FREEVAL: Freeway evaluation (FREEVAL) is a computerized method intended to diligently execute computations for undersaturated and oversaturated directional highway installations for organizational study. FREEVAL is a powerful tool based on the
Highway Capability Manual for macroscopic freeway research (HCM). FREEVAL-WZ: FREEVAL-WZ is a version of FREEVAL-2015e which is specifically designed to have a user-friendly environment that applies to work zone study planning level approach. The program aims to have the ability to easily test the results of various work zone conditions and to calculate the effects over time and space of congested times (Trask et al., 2016). FREEVAL-NC: FREEVAL-NC is the unique variant of FREEVAL for North Carolina intended to have a user-friendly environment that applies an approach to the planning stage for work zones and reliability review of the freeway. Additionally, FREEVAL-NC has access to the segmentation index of the entire North Carolina highway system. The program aims to rapidly test the results of multiple work zone conditions and to measure the effects of congested cycles over time and space with the ability to expand the reliability study over the year (Trask and Aghdashi, 2019).

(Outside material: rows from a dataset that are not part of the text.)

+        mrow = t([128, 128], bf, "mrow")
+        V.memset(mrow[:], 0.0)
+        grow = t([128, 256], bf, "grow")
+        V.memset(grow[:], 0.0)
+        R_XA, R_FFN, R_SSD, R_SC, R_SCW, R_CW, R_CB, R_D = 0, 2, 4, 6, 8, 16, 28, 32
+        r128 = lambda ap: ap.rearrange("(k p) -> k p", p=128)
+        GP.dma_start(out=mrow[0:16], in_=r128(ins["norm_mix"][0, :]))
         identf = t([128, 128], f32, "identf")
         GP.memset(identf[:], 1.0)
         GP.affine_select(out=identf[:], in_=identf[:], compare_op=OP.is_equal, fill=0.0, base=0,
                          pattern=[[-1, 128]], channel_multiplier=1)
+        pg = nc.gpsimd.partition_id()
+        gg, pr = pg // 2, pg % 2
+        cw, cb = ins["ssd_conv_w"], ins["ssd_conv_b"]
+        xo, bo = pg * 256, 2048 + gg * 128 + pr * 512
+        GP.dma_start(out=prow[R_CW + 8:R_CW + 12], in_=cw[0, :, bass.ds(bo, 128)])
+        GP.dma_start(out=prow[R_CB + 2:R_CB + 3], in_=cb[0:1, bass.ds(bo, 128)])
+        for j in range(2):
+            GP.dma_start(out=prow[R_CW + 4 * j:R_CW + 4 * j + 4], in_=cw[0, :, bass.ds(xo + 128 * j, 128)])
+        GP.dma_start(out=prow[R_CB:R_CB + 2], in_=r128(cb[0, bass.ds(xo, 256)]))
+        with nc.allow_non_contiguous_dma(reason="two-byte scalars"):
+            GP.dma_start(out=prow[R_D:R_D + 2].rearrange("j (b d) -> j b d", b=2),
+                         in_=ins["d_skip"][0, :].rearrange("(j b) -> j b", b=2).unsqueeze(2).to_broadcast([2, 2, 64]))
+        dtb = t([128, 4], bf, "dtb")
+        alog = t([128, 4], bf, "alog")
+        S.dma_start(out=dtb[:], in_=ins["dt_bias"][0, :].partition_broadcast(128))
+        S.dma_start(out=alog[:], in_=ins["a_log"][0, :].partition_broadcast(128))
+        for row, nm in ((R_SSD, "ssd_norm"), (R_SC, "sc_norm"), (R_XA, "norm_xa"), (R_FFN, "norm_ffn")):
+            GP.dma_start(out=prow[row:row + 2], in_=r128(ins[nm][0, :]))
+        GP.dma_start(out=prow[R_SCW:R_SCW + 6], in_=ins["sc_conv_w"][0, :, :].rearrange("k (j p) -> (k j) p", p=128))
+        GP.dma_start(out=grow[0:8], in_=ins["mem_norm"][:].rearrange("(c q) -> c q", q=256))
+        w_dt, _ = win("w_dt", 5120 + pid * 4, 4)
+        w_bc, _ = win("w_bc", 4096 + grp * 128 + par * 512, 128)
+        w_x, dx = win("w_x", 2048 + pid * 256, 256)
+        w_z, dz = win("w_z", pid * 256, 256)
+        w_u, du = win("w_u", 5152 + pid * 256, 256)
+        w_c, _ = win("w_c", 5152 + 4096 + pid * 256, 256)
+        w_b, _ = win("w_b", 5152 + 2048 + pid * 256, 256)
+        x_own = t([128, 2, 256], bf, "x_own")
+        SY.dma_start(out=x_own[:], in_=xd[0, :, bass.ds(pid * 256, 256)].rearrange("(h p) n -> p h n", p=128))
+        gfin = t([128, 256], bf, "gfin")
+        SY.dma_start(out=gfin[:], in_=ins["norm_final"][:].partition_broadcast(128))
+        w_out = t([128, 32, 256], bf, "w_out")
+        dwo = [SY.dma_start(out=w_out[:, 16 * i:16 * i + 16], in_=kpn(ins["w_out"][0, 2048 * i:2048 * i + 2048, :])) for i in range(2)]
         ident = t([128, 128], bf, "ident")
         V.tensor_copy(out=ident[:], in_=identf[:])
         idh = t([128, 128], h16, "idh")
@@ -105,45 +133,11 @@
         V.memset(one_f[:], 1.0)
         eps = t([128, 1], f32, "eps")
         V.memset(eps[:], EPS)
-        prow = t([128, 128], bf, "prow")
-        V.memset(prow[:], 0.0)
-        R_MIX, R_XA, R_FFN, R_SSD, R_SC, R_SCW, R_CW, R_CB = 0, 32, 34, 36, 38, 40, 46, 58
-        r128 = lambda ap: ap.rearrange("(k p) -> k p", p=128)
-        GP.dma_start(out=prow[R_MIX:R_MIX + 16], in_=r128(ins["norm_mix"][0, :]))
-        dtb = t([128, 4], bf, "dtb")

FREEVAL-PA: FREEVAL-PA is a tool developed by Pennsylvania DOT that facilitates all forms of freeway research, helping PennDOT workers and contractors to easily gain meaningful information on what traffic effects they will see on every limited-access highway facility in the state from various forms of construction and maintenance programs. The software tool, along with traffic volume and speed data, weather data, elevation data, and a computing engine operated by the HCM, is programmed with the roadway characteristics of each highway section in Pennsylvania to understand the effect of decision-making on capacity. The concept of this tool is from the FREEVAL which has been programmed in North Carolina in the early 1990s (FREEVAL-PA, 2020). VISSIM: VISSIM as one of the most popular microsimulation tools could be used for freeway analysis especially conducting research for work zone study. VISSIM requires calibration and validation processes before providing meaningful simulation results. With a systematic procedure for calibration of a VISSIM model, capacity, speed, and queue length can be obtained for work zone analysis. One study regarding the calibration of
VISSIM for freeway work zones has concluded that if field speed data is input for desired speed distribution, VISSIM does not reproduce the data for single-lane freeway work zones (Kan et al., 2014).
7.2 Effect of Work Zones on Arterial Networks
Construction zones can be broken into those in an urban, arterial setting or freeways. These are very different situations and require separate consideration. Since a greater impact of early opening will be experienced by urban roads, this category will be considered and reported in this report. An alternate analysis of freeways can be referenced in Task 4 of this project.
7.2.1 Methodology
To analyze the work-zone impact on the user delay costs of an urban arterial network, a subarea of the Pittsburgh Downtown was used (Figure 32). The network was modeled in VISSIM microsimulation environment. The model consists of 28 signalized intersections and about 550 Origin-Destination (OD) routes. The model was developed for the City of Pittsburgh, for the PM peak hour, and was given to University of Pittsburgh researchers. Considering that the VISSIM model was developed only for the busiest hour of a day, it was necessary to develop a methodology for adjusting the resulting work-zone outputs for the remaining hours of the day.